Design and construction
- Architect: Glenn Howells Architects
- Main contractor: John Sisk & Son

Website
- https://www.glennhowells.co.uk/project/the-mercian/

= The Mercian =

Residential skyscraper in Birmingham, United Kingdom

The Mercian (also known as 218 Broad Street by its address and formerly known as 2one2 Broad Street and Broad Street Tower) is a 132 m residential skyscraper on Broad Street in Birmingham, England. It is designed by Glenn Howells Architects, the developer is Moda Living and the main contractor is John Sisk & Son.

The building is 42 storeys in height, consisting of a 39-storey residential building (30 studios, 163 one bed, 260 two bed and 28 three-bedroom apartments) which sits on a three-storey podium with over 30000 sqft of community amenity space. Interiors were designed in conjunction with Naomi Cleaver. The build is valued at £183m and was completed in May 2022.

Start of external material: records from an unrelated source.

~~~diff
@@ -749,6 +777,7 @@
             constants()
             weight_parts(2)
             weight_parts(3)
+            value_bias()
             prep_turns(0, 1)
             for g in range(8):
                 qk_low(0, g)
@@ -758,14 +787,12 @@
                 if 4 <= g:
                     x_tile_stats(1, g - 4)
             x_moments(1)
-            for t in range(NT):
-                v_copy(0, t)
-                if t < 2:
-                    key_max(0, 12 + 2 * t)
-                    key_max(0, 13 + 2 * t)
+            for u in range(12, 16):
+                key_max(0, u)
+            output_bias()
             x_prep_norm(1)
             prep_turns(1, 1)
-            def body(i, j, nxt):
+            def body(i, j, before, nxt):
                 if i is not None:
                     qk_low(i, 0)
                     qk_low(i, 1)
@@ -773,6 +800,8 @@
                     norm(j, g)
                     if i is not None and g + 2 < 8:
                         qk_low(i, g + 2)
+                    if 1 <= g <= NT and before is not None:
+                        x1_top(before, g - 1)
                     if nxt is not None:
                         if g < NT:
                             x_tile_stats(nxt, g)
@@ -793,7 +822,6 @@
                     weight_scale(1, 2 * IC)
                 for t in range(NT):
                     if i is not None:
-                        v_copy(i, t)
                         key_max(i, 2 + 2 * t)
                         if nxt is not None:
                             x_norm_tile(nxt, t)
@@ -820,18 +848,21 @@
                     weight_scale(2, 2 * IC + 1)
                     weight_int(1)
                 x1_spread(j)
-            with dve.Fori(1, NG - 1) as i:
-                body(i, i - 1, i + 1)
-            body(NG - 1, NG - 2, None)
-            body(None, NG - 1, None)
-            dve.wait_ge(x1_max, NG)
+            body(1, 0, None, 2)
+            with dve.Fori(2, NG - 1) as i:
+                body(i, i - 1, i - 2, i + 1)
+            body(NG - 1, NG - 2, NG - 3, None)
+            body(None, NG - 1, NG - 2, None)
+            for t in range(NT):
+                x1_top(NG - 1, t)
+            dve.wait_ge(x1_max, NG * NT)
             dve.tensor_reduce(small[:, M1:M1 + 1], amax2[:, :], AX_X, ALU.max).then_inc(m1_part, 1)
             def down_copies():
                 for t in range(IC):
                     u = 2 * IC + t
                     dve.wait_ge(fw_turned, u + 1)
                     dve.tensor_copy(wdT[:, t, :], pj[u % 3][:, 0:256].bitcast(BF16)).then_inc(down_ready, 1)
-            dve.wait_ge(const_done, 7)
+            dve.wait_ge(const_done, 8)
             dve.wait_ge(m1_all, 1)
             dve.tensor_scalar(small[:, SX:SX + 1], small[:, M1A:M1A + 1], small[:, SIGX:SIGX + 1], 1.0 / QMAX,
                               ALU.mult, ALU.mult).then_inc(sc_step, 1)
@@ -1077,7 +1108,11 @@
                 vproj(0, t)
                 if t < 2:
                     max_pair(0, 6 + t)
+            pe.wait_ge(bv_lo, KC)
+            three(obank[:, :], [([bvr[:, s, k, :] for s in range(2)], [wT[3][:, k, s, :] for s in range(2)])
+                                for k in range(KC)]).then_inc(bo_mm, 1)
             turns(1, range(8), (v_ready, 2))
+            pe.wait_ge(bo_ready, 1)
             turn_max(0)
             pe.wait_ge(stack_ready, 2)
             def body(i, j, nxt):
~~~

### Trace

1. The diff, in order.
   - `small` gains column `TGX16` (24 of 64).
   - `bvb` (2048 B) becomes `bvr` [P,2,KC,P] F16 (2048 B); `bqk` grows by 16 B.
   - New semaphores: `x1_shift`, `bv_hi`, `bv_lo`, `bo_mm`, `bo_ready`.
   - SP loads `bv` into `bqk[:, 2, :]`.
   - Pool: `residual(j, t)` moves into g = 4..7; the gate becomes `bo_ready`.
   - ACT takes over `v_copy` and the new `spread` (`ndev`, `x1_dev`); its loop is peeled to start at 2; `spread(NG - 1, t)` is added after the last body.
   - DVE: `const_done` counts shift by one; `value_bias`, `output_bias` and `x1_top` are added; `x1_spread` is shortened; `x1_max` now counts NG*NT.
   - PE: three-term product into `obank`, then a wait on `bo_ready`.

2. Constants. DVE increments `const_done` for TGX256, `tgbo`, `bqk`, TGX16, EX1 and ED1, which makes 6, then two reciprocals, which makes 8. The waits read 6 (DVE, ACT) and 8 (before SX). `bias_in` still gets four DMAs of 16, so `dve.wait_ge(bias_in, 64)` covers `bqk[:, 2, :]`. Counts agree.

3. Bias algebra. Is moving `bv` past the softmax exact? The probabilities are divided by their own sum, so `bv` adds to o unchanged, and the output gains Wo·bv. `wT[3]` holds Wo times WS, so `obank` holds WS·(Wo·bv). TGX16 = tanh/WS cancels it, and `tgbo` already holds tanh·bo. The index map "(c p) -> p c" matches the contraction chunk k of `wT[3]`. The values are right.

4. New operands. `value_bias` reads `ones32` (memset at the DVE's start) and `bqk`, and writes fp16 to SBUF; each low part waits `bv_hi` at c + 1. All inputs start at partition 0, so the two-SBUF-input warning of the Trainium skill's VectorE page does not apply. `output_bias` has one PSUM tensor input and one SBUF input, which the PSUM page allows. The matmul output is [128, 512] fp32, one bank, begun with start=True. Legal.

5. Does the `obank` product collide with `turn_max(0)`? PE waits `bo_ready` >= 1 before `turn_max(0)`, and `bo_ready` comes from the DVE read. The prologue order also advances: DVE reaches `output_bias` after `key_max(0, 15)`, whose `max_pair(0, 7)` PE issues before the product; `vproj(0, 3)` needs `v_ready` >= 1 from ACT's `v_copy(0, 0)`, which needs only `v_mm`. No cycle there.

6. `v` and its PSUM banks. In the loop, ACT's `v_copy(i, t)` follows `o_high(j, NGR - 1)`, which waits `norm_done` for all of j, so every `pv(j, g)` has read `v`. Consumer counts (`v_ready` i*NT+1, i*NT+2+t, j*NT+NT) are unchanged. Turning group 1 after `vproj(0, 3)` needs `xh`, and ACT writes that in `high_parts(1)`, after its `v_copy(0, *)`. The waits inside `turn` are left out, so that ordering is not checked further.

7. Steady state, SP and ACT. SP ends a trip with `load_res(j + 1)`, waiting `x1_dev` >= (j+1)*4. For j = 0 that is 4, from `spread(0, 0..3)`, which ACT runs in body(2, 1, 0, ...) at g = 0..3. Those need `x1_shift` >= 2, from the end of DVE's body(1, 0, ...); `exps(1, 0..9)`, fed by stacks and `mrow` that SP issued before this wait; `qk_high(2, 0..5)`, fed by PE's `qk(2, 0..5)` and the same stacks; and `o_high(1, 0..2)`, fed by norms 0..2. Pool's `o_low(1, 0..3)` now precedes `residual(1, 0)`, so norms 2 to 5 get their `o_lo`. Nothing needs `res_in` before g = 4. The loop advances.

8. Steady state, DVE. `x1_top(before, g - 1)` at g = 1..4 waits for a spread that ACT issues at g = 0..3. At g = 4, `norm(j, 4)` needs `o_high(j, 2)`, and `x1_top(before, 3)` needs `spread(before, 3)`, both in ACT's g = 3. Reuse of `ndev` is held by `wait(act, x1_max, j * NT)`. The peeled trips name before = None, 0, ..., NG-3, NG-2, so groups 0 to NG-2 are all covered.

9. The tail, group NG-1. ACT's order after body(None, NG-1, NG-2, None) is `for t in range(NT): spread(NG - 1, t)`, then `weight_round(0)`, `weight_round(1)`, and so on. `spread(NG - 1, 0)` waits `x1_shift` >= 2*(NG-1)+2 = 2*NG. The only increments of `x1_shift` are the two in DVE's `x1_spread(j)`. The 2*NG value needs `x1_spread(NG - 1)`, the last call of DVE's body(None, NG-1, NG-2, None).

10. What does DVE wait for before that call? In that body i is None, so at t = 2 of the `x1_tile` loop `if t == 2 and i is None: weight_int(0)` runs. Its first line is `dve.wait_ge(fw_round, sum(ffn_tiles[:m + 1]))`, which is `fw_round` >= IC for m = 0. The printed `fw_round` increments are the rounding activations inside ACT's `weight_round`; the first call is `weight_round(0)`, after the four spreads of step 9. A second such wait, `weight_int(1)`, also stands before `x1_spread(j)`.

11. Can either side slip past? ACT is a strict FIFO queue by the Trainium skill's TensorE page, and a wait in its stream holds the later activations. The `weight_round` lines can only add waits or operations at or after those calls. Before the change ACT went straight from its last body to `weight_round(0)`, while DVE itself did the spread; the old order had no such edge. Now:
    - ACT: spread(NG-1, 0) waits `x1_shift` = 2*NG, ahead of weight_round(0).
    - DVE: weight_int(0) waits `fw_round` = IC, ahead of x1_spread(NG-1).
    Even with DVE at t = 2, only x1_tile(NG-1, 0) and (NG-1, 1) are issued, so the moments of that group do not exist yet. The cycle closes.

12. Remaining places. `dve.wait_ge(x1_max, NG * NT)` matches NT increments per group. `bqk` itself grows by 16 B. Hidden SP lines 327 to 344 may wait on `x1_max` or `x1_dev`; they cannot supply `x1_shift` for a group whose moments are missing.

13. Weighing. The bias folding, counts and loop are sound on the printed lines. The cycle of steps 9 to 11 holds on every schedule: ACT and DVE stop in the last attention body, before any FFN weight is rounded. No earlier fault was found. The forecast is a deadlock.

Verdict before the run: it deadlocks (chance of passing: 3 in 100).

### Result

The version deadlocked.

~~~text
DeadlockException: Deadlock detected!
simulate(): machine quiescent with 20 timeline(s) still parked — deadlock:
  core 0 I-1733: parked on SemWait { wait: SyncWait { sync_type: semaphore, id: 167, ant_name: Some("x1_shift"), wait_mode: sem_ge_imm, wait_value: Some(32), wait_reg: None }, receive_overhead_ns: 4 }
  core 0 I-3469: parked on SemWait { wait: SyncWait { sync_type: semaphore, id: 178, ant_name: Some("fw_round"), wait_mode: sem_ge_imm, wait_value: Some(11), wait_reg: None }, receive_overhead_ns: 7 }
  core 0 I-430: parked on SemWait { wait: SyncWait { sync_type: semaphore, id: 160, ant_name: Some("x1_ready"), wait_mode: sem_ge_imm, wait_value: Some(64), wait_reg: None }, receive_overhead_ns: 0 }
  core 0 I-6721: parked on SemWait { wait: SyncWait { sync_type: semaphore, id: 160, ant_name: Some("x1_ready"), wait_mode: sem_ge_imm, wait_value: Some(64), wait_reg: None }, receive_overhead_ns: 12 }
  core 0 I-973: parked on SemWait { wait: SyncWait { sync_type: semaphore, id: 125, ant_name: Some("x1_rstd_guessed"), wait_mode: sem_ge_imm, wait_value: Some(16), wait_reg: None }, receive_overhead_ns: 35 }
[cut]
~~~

The tower sits perpendicular to the street with the front-facing Five Ways. Originally, a helipad was proposed to be located on top of the building on a podium, but this was removed from the design, though the podium remained with some minor changes. There is rooftop terrace with 200m running track.

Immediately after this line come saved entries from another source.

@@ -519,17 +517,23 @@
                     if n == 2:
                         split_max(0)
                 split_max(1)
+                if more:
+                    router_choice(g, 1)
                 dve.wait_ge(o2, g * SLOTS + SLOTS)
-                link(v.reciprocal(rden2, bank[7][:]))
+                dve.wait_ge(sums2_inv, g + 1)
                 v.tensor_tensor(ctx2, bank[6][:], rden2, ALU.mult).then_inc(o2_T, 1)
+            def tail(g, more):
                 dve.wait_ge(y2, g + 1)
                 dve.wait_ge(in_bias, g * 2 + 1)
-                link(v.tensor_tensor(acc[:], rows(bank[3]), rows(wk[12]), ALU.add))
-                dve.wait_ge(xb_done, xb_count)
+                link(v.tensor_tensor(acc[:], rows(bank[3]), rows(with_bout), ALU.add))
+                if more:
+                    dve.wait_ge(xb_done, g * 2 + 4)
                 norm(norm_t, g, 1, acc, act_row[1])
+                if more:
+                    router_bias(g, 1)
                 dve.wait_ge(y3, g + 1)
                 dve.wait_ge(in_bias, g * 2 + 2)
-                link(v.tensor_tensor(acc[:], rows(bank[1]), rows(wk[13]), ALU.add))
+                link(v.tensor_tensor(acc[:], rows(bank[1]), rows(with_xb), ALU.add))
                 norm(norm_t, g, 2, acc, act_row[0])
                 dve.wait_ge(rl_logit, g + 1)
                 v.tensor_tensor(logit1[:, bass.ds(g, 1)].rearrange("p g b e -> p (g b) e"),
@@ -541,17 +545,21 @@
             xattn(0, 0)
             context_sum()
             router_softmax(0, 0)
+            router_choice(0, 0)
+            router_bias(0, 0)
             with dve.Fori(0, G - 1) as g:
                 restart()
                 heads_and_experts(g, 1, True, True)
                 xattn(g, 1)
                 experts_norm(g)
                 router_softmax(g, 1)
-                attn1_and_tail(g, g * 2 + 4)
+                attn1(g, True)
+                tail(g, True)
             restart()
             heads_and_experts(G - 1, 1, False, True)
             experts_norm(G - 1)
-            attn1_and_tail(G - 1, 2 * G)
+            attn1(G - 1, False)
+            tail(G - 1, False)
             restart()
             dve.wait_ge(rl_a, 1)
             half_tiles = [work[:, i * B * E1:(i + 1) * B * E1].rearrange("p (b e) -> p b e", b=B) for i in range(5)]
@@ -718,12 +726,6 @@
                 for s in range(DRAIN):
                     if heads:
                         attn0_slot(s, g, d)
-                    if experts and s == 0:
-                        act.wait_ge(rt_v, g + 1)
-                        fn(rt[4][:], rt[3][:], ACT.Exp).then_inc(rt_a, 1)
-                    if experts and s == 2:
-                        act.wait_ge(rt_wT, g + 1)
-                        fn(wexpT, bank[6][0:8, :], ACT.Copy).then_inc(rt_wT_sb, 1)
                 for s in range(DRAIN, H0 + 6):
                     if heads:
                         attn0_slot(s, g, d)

The tower was scheduled to be presented before a planning committee in late August 2006. However, the developers pulled out minutes before the meeting to make changes. The application was presented again on 28 September and whilst it was originally deferred due to lack of information, concerns over height and payment of money under Section 106, it was later approved. The updated proposal boasted a partial redesign, increasing the height of the tower and creating a redesigned façade. Construction of the skyscraper began in April 2019.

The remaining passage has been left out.